Provided records |
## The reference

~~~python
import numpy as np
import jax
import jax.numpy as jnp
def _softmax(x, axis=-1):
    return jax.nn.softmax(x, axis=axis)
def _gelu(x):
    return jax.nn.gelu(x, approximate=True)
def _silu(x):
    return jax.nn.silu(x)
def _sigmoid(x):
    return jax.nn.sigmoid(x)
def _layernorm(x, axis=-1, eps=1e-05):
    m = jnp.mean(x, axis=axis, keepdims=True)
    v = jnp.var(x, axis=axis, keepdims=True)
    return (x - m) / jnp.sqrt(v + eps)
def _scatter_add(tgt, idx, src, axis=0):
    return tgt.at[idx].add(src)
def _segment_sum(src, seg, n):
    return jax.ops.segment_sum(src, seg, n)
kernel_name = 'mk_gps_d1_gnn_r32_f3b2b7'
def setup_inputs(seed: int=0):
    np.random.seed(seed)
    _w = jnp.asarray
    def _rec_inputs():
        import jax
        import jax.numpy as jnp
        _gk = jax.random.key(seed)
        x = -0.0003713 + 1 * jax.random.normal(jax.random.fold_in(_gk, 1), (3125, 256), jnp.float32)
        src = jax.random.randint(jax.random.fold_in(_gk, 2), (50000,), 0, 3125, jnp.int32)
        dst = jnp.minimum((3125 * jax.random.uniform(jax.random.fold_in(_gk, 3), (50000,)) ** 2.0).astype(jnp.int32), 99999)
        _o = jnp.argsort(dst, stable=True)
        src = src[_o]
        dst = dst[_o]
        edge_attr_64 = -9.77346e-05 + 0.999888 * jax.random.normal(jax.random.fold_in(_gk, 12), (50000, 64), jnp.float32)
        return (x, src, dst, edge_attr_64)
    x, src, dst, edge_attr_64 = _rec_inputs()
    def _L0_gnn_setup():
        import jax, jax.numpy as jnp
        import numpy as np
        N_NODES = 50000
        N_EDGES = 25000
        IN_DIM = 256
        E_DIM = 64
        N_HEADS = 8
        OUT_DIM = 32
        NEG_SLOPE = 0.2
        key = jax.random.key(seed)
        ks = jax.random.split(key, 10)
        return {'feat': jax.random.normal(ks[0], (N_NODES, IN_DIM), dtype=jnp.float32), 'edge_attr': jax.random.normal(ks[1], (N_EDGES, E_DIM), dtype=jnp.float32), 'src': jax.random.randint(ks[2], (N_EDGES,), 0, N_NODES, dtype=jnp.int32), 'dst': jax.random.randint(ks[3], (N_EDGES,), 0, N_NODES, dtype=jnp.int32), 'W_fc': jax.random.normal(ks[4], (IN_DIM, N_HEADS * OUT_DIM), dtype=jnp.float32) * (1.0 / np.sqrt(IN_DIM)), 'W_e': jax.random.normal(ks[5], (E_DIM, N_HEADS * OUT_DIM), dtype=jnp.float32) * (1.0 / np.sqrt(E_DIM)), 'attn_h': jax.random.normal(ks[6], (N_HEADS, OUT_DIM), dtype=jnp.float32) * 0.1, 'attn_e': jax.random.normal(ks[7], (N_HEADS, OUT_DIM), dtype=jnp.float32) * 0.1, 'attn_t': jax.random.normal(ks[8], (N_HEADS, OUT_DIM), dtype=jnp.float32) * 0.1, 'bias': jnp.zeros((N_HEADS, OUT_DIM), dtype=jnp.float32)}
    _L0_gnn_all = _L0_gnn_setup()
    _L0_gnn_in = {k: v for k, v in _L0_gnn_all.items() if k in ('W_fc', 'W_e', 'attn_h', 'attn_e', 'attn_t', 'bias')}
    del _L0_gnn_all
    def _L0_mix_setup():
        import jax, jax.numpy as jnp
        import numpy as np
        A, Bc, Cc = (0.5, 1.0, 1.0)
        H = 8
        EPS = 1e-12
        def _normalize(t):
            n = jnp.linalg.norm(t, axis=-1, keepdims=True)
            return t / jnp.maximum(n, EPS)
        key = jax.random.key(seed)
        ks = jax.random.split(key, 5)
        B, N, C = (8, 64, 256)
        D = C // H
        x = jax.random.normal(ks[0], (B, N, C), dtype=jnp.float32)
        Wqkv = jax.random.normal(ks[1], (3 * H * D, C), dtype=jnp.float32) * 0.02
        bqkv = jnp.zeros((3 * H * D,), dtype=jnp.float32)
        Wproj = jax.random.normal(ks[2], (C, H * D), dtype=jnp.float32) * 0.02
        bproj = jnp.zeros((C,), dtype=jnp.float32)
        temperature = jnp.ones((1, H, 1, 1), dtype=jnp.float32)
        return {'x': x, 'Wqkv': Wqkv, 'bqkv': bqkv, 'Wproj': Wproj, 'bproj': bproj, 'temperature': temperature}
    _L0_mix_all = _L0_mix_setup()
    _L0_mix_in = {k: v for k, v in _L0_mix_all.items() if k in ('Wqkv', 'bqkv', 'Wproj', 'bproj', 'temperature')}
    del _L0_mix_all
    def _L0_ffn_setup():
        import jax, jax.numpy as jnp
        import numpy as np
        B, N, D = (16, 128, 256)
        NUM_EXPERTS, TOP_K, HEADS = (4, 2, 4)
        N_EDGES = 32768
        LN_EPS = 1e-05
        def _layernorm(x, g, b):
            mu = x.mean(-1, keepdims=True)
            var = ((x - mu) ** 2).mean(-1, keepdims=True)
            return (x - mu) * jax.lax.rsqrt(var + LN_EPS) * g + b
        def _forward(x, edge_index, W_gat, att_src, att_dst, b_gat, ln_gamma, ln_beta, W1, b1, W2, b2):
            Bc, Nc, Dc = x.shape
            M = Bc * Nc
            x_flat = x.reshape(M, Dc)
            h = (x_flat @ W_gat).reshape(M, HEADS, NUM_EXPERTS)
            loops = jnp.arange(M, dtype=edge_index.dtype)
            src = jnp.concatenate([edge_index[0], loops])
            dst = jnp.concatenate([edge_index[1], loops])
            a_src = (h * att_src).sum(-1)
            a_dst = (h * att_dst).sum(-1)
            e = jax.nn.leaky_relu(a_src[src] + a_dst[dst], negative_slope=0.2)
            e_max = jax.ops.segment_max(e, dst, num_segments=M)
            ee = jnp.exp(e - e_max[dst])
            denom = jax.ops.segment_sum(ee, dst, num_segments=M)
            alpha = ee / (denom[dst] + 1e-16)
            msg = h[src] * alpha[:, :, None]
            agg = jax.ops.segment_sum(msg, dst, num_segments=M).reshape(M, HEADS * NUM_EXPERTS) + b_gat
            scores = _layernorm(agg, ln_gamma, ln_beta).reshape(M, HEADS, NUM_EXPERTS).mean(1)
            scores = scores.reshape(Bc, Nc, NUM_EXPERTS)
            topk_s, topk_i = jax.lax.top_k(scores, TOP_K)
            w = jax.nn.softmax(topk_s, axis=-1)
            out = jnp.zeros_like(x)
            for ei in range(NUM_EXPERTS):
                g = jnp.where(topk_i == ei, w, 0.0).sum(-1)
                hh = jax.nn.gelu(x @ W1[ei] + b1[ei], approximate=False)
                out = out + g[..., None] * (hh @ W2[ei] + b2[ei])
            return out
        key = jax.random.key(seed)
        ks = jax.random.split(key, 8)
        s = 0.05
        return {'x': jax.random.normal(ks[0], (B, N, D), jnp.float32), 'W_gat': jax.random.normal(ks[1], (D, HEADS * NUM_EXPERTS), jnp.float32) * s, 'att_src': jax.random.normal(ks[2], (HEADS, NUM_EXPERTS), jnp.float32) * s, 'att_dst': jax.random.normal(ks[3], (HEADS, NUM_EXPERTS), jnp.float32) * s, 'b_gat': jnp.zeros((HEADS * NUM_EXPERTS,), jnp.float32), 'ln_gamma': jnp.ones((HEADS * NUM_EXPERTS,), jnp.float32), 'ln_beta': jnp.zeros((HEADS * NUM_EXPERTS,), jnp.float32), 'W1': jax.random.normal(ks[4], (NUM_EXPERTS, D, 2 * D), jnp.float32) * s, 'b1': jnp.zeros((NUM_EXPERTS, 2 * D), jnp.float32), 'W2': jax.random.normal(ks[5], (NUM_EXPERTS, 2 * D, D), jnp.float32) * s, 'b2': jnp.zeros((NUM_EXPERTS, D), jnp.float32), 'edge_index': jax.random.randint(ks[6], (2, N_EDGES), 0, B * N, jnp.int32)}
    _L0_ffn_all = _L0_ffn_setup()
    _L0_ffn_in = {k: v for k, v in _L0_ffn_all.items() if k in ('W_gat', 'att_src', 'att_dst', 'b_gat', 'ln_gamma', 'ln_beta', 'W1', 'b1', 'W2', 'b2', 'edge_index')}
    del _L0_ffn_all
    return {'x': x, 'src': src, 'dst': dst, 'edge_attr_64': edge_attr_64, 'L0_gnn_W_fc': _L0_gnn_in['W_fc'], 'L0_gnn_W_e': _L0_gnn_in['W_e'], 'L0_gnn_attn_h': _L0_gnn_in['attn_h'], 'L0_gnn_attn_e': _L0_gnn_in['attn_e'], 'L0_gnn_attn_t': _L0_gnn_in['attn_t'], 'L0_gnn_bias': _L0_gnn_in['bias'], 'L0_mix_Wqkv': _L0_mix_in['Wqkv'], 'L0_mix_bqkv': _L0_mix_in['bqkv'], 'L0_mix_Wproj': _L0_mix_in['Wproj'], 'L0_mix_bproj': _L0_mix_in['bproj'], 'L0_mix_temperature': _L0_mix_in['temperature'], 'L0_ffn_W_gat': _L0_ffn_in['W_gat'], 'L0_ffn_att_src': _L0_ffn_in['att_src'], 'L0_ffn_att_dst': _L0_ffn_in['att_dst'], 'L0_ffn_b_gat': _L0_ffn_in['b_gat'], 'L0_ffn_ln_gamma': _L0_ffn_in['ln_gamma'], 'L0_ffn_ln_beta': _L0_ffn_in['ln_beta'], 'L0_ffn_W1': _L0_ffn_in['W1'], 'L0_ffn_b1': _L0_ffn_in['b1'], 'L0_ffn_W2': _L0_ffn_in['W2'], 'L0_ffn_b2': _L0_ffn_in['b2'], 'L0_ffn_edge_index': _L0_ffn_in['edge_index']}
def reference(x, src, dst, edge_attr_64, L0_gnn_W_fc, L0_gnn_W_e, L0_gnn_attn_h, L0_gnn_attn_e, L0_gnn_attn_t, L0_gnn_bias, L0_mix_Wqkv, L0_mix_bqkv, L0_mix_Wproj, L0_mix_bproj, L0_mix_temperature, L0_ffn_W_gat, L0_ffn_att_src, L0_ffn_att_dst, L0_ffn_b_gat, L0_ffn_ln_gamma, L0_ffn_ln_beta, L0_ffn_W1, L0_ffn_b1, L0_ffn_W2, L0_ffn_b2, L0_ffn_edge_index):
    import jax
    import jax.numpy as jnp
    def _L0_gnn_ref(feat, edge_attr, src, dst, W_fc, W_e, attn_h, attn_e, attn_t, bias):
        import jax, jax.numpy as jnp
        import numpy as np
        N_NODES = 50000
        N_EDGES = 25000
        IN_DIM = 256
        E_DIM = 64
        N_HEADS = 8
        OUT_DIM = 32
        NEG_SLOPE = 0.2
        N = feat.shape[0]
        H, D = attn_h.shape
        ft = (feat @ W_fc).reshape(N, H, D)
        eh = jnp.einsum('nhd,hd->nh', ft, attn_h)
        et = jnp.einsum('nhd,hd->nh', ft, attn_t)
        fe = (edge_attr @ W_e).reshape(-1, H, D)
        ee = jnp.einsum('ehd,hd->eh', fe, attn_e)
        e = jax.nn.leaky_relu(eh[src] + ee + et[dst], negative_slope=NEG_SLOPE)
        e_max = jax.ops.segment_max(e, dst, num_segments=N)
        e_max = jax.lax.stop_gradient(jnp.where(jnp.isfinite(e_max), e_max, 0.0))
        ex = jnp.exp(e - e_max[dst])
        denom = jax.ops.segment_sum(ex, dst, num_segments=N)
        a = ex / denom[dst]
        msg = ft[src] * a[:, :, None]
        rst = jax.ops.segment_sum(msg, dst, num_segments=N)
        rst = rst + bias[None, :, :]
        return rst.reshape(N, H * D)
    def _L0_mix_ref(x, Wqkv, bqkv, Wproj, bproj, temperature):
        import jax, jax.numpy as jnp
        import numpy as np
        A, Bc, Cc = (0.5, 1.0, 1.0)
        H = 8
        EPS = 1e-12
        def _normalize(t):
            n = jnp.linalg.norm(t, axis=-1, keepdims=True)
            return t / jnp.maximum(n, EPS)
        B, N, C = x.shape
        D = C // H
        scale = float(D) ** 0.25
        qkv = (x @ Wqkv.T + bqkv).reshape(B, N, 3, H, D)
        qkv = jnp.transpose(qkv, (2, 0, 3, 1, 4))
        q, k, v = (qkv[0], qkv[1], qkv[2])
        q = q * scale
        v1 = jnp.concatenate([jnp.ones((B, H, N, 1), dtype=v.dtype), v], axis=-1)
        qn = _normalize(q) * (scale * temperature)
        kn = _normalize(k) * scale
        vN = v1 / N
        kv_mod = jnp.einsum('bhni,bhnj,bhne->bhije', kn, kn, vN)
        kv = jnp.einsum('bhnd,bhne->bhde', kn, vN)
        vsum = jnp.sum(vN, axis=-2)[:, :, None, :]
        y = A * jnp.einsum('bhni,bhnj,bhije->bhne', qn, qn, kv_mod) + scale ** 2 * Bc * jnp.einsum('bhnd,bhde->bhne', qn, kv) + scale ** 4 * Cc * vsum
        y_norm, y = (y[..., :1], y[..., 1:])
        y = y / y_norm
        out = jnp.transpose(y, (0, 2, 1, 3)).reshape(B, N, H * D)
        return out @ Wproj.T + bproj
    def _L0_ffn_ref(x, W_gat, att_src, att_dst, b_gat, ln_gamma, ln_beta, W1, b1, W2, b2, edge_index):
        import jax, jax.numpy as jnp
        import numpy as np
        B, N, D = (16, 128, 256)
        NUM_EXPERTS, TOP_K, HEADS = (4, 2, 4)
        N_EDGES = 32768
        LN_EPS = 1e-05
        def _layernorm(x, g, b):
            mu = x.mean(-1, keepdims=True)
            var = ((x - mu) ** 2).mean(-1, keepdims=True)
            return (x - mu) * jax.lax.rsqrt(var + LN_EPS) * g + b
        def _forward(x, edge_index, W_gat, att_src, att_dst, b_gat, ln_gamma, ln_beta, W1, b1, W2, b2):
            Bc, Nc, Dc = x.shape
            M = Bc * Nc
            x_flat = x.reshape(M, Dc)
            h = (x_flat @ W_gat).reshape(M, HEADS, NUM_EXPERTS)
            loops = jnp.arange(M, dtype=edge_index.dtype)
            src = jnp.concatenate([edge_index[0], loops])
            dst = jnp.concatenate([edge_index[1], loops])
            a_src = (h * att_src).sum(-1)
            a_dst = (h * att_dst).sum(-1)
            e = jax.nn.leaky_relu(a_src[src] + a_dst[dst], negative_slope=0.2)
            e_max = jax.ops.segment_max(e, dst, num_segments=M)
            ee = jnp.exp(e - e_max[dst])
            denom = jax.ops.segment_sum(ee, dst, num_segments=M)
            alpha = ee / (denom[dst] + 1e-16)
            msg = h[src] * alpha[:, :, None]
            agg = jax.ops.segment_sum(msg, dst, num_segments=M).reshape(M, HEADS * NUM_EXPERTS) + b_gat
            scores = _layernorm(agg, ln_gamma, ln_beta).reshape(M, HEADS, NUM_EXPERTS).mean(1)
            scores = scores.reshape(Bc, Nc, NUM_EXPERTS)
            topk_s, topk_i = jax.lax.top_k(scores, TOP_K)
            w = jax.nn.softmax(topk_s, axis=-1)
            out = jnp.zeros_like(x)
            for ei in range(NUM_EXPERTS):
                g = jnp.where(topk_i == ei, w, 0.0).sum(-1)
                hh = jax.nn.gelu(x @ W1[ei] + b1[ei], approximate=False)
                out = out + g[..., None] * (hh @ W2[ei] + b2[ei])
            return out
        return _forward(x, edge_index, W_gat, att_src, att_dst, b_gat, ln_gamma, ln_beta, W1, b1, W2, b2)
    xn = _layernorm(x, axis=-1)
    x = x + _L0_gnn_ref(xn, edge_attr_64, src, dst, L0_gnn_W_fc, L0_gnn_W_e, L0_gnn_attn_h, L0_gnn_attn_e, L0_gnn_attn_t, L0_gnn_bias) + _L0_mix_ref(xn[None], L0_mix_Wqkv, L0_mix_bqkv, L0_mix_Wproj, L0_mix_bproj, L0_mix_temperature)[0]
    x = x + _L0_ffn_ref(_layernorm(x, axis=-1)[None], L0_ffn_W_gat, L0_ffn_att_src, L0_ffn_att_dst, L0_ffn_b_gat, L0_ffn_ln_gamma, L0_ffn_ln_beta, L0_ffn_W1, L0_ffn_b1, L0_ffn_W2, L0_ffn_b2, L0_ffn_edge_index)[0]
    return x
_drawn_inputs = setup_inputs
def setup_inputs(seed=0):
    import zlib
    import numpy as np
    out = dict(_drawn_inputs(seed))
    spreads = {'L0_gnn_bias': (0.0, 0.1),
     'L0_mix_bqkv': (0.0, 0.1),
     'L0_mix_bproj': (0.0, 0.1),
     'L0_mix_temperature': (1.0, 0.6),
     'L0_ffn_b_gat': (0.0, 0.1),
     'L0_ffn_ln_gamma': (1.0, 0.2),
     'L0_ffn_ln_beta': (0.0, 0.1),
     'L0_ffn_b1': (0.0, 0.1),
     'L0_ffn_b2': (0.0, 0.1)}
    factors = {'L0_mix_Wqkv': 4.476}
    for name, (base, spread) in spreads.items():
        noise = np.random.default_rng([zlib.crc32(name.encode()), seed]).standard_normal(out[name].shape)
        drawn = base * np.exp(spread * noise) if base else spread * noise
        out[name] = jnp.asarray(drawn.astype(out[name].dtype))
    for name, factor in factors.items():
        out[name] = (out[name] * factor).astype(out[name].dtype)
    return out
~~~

What is required |
Check each line above for the word "factors", and copy the lines where it appears.

Written response |
    factors = {'L0_mix_Wqkv': 4.476}
    for name, factor in factors.items():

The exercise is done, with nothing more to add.